**Your task**
The entries below hold a line with "chain(dve.tensor_copy(kv_i, tmpk[0:1, :]))" and a line with "ch(dve.tensor_tensor(to, to, each(rowb[:, 1, :], W), ALU.mult))". Return those lines and all that lie between them, exactly and only.

**Data records**
#####

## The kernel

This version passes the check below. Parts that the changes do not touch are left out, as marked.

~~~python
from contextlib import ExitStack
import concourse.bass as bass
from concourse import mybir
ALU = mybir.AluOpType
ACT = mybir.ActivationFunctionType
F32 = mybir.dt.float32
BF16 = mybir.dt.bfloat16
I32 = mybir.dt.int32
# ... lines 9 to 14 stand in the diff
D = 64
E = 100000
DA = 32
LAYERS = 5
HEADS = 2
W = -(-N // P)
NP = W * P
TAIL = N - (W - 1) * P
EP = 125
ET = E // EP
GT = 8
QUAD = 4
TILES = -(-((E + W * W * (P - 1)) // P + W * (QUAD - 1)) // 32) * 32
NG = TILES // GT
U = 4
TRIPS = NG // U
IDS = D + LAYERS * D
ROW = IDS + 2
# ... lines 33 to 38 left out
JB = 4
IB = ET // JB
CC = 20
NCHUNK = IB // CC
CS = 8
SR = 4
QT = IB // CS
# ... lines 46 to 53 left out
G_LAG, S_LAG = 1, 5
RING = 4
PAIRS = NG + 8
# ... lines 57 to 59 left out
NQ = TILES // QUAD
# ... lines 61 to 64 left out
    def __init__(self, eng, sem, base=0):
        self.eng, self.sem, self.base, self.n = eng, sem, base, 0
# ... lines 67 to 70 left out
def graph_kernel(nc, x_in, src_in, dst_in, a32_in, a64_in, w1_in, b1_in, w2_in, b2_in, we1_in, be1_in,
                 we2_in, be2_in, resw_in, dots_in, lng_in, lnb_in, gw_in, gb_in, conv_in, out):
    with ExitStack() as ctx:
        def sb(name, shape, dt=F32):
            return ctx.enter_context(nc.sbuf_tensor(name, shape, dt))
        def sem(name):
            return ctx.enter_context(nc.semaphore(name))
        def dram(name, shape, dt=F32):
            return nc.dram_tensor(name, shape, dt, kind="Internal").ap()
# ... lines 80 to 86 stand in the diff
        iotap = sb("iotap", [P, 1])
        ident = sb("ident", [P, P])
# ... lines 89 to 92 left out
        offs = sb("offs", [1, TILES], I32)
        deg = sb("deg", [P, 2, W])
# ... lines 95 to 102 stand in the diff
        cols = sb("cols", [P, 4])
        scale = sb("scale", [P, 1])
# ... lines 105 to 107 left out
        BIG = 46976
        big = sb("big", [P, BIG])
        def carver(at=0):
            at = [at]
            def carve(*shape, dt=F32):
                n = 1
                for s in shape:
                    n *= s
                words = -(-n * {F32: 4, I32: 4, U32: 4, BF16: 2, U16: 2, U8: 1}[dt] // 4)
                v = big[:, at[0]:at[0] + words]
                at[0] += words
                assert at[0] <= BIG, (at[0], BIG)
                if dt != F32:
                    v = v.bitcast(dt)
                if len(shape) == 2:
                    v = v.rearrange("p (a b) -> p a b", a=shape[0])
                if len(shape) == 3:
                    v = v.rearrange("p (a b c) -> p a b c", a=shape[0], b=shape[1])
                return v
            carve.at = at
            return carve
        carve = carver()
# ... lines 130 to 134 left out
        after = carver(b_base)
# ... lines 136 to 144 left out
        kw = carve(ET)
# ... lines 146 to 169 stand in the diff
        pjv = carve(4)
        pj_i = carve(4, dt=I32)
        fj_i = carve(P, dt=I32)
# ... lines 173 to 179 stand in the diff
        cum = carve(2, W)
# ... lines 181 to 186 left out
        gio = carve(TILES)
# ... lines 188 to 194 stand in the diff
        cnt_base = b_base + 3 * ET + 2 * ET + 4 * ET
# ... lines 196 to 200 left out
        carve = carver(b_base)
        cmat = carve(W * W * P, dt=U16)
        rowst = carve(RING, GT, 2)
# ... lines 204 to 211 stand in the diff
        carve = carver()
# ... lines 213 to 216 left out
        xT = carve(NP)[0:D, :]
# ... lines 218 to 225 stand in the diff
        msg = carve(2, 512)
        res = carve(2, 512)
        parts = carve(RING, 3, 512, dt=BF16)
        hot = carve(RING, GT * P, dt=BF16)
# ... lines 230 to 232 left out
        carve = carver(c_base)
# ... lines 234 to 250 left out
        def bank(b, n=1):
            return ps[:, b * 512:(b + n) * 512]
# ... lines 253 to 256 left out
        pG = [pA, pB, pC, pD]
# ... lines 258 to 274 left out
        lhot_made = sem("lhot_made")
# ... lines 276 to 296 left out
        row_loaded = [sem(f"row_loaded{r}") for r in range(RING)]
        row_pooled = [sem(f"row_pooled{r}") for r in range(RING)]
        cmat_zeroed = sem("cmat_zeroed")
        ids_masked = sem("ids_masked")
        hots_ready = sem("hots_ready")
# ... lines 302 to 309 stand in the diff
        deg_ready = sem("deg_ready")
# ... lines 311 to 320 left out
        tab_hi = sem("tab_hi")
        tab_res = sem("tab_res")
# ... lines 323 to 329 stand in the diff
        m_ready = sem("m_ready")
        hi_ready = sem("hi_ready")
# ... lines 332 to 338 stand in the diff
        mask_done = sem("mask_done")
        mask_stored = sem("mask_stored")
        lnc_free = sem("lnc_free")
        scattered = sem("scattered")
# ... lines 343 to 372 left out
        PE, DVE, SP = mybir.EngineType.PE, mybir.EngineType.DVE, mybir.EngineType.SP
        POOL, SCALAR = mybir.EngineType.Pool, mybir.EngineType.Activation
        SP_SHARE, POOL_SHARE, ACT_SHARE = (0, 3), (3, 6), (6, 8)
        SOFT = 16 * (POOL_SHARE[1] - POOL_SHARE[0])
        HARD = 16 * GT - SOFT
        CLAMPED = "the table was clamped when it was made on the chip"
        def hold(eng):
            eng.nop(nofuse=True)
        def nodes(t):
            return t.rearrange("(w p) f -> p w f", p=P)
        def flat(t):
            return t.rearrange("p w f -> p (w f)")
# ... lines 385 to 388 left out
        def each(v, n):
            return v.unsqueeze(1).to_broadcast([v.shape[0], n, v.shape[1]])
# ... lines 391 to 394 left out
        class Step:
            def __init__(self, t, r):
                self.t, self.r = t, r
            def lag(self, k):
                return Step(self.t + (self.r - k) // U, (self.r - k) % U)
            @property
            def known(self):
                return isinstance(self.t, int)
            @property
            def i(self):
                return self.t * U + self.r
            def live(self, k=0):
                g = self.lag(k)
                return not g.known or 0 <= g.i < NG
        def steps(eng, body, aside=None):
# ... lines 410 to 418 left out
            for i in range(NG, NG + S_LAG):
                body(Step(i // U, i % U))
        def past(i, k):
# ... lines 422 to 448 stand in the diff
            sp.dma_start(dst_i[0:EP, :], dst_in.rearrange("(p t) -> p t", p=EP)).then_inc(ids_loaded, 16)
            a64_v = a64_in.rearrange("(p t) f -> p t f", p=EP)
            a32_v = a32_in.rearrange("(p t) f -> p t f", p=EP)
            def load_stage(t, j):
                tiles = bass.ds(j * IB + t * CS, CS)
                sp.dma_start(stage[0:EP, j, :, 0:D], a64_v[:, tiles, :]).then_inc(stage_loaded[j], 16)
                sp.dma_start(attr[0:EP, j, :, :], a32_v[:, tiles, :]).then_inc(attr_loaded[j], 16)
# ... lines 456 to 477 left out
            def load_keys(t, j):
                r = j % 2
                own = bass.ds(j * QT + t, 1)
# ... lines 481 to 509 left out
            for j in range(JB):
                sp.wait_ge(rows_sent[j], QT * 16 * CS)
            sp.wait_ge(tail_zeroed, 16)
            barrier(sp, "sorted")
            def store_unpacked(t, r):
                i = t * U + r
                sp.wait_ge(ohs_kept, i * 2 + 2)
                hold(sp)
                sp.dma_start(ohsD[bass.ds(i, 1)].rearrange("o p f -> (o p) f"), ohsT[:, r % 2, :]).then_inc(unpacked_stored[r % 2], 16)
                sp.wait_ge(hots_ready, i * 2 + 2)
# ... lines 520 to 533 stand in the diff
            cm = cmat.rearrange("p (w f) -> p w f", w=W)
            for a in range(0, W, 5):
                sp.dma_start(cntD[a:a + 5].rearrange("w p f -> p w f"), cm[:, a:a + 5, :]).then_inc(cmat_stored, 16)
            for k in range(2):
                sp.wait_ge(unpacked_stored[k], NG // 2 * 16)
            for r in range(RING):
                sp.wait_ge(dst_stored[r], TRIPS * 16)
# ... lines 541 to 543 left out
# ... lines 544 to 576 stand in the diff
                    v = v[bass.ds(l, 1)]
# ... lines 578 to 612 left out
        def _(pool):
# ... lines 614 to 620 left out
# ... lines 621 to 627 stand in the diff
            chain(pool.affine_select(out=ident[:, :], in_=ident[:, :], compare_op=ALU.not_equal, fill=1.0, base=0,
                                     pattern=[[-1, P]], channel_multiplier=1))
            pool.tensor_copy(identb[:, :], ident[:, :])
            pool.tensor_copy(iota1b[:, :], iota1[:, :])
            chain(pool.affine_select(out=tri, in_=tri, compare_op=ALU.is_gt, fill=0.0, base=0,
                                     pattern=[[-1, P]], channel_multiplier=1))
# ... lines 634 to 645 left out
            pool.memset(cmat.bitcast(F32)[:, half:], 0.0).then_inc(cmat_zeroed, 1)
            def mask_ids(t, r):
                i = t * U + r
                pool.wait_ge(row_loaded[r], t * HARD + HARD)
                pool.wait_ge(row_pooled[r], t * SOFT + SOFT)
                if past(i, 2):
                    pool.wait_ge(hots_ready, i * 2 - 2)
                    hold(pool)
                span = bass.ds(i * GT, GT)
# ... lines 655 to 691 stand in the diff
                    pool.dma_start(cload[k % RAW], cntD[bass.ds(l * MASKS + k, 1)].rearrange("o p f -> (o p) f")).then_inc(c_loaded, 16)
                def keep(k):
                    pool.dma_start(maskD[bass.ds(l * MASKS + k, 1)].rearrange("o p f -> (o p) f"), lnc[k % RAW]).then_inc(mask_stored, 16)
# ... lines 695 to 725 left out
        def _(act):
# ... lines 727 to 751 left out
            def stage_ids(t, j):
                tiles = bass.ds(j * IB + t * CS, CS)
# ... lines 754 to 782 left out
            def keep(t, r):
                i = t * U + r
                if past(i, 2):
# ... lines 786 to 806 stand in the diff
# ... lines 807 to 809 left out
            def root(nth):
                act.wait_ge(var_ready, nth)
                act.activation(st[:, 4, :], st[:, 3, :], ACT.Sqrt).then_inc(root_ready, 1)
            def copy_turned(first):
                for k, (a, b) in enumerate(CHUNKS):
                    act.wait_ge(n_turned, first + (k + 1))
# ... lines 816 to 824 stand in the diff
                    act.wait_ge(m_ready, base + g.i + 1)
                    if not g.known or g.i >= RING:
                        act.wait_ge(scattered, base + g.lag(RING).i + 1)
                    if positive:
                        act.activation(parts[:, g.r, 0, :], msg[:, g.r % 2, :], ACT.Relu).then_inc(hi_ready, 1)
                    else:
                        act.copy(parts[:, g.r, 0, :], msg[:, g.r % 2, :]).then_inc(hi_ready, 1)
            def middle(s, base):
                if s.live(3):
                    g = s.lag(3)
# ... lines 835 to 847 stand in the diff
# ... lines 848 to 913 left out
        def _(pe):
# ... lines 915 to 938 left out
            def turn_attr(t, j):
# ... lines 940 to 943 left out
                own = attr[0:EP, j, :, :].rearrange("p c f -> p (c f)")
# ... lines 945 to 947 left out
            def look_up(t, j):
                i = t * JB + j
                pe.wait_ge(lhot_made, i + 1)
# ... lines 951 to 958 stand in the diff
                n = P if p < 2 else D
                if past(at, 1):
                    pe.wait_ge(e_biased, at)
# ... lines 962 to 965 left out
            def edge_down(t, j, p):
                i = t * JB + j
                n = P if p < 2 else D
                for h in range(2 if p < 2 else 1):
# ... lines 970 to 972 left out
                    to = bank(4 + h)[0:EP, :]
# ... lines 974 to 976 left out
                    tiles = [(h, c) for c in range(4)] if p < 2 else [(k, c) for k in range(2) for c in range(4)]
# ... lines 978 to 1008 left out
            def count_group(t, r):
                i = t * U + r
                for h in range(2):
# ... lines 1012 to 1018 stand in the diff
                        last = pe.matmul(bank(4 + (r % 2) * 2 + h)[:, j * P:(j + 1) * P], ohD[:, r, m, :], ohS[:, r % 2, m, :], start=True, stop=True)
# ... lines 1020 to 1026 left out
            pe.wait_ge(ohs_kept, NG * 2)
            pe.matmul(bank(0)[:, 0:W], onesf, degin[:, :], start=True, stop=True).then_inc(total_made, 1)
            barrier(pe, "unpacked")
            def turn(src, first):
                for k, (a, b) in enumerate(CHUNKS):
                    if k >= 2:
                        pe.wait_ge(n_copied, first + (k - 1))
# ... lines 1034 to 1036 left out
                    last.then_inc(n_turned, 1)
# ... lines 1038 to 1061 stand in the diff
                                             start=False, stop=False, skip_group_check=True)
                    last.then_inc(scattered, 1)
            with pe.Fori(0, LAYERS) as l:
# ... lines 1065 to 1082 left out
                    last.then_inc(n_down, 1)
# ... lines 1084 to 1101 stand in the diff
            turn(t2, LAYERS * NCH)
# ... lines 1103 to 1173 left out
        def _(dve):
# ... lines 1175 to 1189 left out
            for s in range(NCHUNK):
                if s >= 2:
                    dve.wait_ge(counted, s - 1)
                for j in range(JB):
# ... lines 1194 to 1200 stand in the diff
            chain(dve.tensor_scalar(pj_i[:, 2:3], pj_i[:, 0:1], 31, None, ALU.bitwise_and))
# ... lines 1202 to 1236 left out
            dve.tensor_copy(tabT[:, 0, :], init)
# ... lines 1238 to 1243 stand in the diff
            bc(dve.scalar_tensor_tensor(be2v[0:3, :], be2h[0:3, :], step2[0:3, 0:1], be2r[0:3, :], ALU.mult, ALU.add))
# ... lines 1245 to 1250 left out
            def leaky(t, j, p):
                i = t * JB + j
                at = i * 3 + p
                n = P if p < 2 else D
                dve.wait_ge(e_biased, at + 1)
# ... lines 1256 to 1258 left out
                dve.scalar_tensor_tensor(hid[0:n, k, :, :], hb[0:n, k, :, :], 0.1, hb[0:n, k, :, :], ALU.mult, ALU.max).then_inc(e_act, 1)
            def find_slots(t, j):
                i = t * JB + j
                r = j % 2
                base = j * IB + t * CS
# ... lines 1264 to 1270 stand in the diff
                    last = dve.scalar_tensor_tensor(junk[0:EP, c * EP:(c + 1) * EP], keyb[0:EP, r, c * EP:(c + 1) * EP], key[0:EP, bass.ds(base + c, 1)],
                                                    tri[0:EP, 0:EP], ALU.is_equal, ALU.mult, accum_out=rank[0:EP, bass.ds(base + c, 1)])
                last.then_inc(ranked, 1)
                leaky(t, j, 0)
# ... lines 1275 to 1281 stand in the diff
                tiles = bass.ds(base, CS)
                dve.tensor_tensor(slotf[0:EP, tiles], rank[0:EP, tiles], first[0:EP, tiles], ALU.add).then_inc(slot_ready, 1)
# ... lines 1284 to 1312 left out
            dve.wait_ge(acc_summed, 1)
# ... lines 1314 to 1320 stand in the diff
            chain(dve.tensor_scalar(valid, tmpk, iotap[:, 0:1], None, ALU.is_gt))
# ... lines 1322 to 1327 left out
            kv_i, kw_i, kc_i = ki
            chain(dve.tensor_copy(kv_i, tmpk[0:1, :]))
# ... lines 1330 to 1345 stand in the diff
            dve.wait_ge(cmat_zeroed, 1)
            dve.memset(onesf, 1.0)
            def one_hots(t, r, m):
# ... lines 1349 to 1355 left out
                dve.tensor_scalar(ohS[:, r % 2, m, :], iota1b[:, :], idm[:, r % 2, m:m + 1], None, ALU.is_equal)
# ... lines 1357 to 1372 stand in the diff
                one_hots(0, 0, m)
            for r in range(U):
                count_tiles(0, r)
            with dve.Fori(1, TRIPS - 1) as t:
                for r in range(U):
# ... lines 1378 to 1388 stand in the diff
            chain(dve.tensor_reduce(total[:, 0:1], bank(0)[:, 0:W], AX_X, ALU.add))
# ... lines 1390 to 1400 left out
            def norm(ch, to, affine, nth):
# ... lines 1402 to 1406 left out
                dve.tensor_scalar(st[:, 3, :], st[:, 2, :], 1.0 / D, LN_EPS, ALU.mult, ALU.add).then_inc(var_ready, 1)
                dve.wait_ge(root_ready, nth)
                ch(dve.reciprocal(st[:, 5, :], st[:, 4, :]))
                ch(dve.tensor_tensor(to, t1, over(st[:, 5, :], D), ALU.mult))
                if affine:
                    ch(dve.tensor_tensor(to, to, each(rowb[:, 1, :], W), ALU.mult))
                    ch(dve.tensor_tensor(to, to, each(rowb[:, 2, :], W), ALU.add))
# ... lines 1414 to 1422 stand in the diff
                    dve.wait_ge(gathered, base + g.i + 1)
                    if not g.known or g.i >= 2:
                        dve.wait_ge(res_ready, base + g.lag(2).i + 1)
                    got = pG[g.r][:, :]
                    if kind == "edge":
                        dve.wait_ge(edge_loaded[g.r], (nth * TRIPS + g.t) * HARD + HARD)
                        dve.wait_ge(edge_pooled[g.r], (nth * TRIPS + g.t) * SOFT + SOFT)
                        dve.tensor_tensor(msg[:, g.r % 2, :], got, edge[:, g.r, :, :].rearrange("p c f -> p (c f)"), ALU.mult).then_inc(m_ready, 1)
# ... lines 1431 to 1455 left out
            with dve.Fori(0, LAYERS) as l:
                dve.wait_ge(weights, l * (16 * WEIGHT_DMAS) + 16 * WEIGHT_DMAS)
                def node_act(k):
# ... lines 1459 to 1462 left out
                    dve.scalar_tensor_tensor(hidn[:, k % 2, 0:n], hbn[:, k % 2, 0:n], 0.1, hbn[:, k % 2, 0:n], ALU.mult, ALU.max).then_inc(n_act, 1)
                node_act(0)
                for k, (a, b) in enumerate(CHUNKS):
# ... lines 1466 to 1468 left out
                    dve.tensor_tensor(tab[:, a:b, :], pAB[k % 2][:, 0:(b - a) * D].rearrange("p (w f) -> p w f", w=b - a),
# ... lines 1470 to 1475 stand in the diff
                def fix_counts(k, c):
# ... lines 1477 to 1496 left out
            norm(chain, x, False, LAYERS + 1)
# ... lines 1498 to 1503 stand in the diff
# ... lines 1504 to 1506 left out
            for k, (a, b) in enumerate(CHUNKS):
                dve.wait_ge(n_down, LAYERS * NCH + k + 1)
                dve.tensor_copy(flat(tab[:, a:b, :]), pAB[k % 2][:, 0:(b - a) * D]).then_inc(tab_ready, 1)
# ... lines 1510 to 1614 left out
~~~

#####

**Exercise result**
            chain(dve.tensor_copy(kv_i, tmpk[0:1, :]))
# ... lines 1330 to 1345 stand in the diff
            dve.wait_ge(cmat_zeroed, 1)
            dve.memset(onesf, 1.0)
            def one_hots(t, r, m):
# ... lines 1349 to 1355 left out
                dve.tensor_scalar(ohS[:, r % 2, m, :], iota1b[:, :], idm[:, r % 2, m:m + 1], None, ALU.is_equal)
# ... lines 1357 to 1372 stand in the diff
                one_hots(0, 0, m)
            for r in range(U):
                count_tiles(0, r)
            with dve.Fori(1, TRIPS - 1) as t:
                for r in range(U):
# ... lines 1378 to 1388 stand in the diff
            chain(dve.tensor_reduce(total[:, 0:1], bank(0)[:, 0:W], AX_X, ALU.add))
# ... lines 1390 to 1400 left out
            def norm(ch, to, affine, nth):
# ... lines 1402 to 1406 left out
                dve.tensor_scalar(st[:, 3, :], st[:, 2, :], 1.0 / D, LN_EPS, ALU.mult, ALU.add).then_inc(var_ready, 1)
                dve.wait_ge(root_ready, nth)
                ch(dve.reciprocal(st[:, 5, :], st[:, 4, :]))
                ch(dve.tensor_tensor(to, t1, over(st[:, 5, :], D), ALU.mult))
                if affine:
                    ch(dve.tensor_tensor(to, to, each(rowb[:, 1, :], W), ALU.mult))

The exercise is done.